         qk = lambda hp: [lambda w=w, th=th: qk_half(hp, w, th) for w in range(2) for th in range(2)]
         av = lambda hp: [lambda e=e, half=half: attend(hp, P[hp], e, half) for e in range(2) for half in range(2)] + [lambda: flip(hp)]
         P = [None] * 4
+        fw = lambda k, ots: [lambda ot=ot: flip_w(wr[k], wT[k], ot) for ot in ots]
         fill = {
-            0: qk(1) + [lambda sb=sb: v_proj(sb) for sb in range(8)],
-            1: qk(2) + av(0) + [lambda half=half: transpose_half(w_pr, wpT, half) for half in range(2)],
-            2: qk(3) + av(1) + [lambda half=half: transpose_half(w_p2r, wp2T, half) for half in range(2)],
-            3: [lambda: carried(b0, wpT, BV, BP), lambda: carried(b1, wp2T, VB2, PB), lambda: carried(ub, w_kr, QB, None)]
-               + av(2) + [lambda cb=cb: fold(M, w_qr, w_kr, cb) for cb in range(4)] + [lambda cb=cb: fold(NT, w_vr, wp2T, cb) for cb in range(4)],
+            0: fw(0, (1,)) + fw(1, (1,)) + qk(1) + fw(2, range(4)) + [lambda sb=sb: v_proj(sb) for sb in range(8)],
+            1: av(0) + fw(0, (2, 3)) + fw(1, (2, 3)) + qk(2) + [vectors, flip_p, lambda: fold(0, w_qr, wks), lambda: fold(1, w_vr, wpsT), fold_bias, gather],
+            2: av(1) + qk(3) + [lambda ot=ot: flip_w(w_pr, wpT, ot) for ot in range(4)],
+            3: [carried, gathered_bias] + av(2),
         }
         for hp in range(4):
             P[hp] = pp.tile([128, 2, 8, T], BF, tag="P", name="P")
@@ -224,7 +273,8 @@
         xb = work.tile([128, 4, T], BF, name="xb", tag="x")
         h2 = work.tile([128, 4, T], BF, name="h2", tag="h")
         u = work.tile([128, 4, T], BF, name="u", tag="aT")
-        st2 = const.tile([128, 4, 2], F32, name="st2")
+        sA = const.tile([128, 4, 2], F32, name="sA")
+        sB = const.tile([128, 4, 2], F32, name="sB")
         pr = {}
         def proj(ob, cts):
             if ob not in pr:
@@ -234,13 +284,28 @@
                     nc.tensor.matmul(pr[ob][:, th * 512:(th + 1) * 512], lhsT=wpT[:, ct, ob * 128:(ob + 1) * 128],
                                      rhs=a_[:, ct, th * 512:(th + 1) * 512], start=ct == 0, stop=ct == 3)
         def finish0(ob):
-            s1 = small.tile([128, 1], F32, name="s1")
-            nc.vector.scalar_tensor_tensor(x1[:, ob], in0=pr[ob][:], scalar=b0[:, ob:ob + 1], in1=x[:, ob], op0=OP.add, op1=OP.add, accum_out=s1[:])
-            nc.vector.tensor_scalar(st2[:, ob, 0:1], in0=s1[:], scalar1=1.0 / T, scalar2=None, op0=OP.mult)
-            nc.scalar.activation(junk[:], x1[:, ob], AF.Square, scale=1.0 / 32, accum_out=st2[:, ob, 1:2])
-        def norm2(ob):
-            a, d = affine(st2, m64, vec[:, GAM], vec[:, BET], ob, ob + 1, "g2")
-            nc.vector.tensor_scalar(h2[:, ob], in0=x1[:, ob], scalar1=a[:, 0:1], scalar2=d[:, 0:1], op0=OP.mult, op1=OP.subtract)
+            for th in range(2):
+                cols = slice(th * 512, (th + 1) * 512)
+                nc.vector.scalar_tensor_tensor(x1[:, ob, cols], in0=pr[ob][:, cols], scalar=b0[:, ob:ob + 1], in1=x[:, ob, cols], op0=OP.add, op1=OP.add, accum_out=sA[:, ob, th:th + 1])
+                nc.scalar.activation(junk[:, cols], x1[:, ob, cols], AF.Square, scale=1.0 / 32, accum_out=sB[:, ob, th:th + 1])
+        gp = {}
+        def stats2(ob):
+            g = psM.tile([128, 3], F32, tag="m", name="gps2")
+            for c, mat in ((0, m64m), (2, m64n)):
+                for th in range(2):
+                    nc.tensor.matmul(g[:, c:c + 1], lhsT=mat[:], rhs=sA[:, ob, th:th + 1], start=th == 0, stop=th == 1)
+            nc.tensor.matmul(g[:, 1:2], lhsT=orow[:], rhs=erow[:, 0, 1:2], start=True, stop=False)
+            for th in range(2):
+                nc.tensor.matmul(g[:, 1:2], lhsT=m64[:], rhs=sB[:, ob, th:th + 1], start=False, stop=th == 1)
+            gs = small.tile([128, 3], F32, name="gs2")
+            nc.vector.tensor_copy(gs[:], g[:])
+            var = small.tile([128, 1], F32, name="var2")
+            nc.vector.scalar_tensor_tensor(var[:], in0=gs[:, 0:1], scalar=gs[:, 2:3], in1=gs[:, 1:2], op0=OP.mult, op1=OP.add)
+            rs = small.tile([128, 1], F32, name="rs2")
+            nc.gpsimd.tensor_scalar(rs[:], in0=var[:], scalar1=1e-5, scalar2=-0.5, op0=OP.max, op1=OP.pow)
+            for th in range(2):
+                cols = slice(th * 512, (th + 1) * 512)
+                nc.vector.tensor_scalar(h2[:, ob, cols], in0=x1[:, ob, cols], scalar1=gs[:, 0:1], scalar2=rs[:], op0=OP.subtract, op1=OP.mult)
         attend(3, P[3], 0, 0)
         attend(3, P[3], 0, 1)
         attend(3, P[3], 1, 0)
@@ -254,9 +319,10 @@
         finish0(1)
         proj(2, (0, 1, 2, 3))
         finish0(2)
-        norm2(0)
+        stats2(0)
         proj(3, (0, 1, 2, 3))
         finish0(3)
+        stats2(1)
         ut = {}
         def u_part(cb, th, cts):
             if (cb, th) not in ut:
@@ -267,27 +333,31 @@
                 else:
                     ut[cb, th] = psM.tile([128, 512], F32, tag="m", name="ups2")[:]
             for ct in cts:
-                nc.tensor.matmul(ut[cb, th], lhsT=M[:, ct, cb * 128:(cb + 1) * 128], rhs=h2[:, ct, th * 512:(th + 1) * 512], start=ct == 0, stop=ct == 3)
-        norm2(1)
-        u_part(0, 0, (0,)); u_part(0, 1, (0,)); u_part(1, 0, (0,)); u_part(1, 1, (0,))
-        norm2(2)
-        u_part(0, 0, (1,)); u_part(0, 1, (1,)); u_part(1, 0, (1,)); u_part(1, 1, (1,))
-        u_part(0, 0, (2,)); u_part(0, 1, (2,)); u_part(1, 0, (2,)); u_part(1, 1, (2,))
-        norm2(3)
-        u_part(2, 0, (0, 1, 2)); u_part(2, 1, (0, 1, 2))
==
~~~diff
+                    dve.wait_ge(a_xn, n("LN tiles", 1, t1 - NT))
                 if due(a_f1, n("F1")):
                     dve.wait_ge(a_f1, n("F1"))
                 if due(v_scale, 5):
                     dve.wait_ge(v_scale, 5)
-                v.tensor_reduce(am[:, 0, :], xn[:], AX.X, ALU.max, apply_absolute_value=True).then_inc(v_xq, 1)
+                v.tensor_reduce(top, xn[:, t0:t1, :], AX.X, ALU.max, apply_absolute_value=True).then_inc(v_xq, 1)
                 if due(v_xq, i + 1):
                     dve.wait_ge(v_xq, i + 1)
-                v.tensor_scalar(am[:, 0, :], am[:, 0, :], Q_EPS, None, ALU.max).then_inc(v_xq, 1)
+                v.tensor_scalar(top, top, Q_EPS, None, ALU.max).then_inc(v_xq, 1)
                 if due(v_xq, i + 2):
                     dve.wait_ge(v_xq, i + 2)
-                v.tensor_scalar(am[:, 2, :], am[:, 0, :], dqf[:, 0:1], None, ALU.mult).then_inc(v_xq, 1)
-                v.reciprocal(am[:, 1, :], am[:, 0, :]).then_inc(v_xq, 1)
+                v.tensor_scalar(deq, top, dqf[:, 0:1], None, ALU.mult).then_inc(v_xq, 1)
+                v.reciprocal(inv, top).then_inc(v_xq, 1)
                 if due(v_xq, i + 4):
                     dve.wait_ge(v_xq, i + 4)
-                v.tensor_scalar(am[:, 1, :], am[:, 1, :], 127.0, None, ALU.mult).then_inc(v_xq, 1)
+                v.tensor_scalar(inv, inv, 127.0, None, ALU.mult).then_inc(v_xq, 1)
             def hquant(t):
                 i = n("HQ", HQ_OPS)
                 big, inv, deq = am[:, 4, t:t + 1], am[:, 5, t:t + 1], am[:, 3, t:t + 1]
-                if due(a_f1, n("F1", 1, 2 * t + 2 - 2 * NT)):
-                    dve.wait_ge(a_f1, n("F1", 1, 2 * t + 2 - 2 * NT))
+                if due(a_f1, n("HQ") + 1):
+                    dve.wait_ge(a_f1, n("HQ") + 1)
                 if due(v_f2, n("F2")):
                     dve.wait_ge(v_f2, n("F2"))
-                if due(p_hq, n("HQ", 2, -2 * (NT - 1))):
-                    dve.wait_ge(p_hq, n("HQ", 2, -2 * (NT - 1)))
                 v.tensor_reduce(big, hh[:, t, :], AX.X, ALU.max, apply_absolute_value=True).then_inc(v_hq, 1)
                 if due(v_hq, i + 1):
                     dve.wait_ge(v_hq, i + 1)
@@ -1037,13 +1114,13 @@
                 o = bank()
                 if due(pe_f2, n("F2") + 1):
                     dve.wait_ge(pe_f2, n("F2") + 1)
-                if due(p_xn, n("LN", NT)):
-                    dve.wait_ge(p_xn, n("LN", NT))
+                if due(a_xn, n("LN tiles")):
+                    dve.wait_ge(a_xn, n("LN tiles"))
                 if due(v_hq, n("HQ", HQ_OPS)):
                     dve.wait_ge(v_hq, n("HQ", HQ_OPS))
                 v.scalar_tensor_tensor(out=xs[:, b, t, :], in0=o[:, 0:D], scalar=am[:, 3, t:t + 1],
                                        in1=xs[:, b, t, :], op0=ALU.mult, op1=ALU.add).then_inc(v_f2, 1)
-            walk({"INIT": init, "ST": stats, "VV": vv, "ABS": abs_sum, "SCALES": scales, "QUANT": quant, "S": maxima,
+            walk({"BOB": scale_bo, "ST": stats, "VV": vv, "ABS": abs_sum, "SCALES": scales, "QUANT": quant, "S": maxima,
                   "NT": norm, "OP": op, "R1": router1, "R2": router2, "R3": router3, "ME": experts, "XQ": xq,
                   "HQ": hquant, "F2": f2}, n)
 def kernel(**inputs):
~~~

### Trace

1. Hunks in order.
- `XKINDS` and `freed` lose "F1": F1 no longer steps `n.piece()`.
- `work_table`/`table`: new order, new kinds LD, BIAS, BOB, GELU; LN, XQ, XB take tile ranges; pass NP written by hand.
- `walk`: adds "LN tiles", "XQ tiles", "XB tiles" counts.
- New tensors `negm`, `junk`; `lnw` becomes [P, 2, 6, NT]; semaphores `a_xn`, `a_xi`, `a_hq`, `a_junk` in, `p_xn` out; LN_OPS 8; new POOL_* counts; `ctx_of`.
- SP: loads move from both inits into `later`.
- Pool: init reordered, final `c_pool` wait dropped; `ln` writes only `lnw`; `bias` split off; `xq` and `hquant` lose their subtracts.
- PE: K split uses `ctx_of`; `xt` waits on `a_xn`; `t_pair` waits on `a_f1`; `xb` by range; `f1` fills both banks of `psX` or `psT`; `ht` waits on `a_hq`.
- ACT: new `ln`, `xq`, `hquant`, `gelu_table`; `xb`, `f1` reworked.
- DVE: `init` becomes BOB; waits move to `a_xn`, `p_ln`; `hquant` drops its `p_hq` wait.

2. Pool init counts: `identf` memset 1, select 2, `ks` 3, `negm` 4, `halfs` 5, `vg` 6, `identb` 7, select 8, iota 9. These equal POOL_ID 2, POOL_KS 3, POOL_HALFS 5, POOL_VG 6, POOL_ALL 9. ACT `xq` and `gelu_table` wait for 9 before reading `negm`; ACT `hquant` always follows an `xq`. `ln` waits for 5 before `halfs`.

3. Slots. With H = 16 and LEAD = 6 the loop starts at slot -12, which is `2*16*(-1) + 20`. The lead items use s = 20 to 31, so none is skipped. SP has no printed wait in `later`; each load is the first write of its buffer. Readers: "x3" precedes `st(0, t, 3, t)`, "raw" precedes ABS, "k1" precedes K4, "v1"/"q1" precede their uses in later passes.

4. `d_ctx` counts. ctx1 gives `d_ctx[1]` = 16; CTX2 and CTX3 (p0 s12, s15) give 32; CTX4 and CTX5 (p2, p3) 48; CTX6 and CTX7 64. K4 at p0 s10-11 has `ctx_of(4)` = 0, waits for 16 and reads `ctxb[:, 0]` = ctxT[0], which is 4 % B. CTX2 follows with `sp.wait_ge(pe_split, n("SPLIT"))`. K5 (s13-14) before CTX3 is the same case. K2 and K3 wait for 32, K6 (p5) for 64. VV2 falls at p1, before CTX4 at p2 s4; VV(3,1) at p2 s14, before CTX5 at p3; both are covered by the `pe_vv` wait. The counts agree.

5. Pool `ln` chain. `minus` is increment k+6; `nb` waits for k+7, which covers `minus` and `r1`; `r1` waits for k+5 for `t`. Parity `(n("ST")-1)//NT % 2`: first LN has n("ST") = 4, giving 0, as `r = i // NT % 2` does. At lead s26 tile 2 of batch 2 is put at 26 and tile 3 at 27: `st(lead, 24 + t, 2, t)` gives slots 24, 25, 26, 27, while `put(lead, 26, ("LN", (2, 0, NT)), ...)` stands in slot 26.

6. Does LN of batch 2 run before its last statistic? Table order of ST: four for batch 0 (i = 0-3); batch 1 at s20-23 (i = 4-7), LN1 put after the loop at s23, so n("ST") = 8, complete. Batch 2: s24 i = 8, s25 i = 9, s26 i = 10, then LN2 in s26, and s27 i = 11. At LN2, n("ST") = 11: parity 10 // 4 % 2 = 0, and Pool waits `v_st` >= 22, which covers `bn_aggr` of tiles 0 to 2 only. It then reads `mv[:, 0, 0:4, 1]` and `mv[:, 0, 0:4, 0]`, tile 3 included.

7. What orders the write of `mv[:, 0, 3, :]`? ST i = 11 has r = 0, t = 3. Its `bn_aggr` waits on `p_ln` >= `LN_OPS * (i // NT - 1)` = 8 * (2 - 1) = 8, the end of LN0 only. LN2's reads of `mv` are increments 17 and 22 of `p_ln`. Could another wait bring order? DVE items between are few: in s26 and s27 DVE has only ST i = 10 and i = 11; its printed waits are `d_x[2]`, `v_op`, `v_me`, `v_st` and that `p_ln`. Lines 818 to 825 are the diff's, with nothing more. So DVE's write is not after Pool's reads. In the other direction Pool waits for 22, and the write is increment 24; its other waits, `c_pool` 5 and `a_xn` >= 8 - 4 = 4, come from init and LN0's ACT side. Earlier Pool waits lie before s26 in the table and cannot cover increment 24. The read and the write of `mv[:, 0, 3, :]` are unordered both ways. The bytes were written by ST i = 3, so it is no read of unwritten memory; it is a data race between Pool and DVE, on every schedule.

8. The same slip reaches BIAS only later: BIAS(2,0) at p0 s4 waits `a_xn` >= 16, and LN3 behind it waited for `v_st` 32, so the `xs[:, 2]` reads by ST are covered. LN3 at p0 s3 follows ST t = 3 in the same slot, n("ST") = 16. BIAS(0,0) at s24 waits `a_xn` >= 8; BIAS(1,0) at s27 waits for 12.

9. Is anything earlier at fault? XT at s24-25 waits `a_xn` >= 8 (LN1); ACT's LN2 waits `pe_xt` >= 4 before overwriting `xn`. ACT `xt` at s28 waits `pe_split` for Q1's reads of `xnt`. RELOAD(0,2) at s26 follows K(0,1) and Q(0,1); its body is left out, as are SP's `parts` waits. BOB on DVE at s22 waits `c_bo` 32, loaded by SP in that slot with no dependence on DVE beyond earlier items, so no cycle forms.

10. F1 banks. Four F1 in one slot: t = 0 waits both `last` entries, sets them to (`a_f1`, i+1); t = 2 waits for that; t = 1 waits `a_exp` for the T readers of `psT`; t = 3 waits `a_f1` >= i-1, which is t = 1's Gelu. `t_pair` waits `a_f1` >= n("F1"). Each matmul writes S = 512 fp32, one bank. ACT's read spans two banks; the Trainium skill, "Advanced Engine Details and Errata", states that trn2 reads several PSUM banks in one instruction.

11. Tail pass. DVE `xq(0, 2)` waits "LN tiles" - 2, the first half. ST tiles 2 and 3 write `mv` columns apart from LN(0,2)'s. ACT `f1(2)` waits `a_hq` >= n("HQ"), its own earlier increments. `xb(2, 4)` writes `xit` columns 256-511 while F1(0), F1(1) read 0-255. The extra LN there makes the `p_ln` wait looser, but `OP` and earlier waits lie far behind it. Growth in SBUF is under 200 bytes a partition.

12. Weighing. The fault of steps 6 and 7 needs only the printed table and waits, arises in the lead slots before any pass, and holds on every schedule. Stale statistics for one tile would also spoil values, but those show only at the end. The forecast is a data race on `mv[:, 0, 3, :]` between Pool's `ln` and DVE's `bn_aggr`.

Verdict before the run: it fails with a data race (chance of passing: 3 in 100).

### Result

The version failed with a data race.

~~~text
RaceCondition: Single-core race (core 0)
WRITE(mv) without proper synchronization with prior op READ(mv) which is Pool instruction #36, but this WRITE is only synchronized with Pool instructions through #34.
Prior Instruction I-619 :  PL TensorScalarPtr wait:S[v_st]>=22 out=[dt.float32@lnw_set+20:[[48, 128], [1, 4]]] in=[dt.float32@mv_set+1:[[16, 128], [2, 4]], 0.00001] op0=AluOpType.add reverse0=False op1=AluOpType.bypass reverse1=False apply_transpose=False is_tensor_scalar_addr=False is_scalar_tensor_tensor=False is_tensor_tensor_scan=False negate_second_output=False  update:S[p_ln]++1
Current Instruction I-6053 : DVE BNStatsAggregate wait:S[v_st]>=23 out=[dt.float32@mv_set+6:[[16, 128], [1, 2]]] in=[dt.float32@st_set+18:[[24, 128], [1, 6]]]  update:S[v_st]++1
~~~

TASK PROMPT: Extract from the listing above the lines between the line containing "written by hand." and the line containing "- New tensors", keeping both of those lines. Output nothing else.

WRITTEN SOLUTION:
- `work_table`/`table`: new order, new kinds LD, BIAS, BOB, GELU; LN, XQ, XB take tile ranges; pass NP written by hand.
- `walk`: adds "LN tiles", "XQ tiles", "XB tiles" counts.
- New tensors `negm`, `junk`; `lnw` becomes [P, 2, 6, NT]; semaphores `a_xn`, `a_xi`, `a_hq`, `a_junk` in, `p_xn` out; LN_OPS 8; new POOL_* counts; `ctx_of`.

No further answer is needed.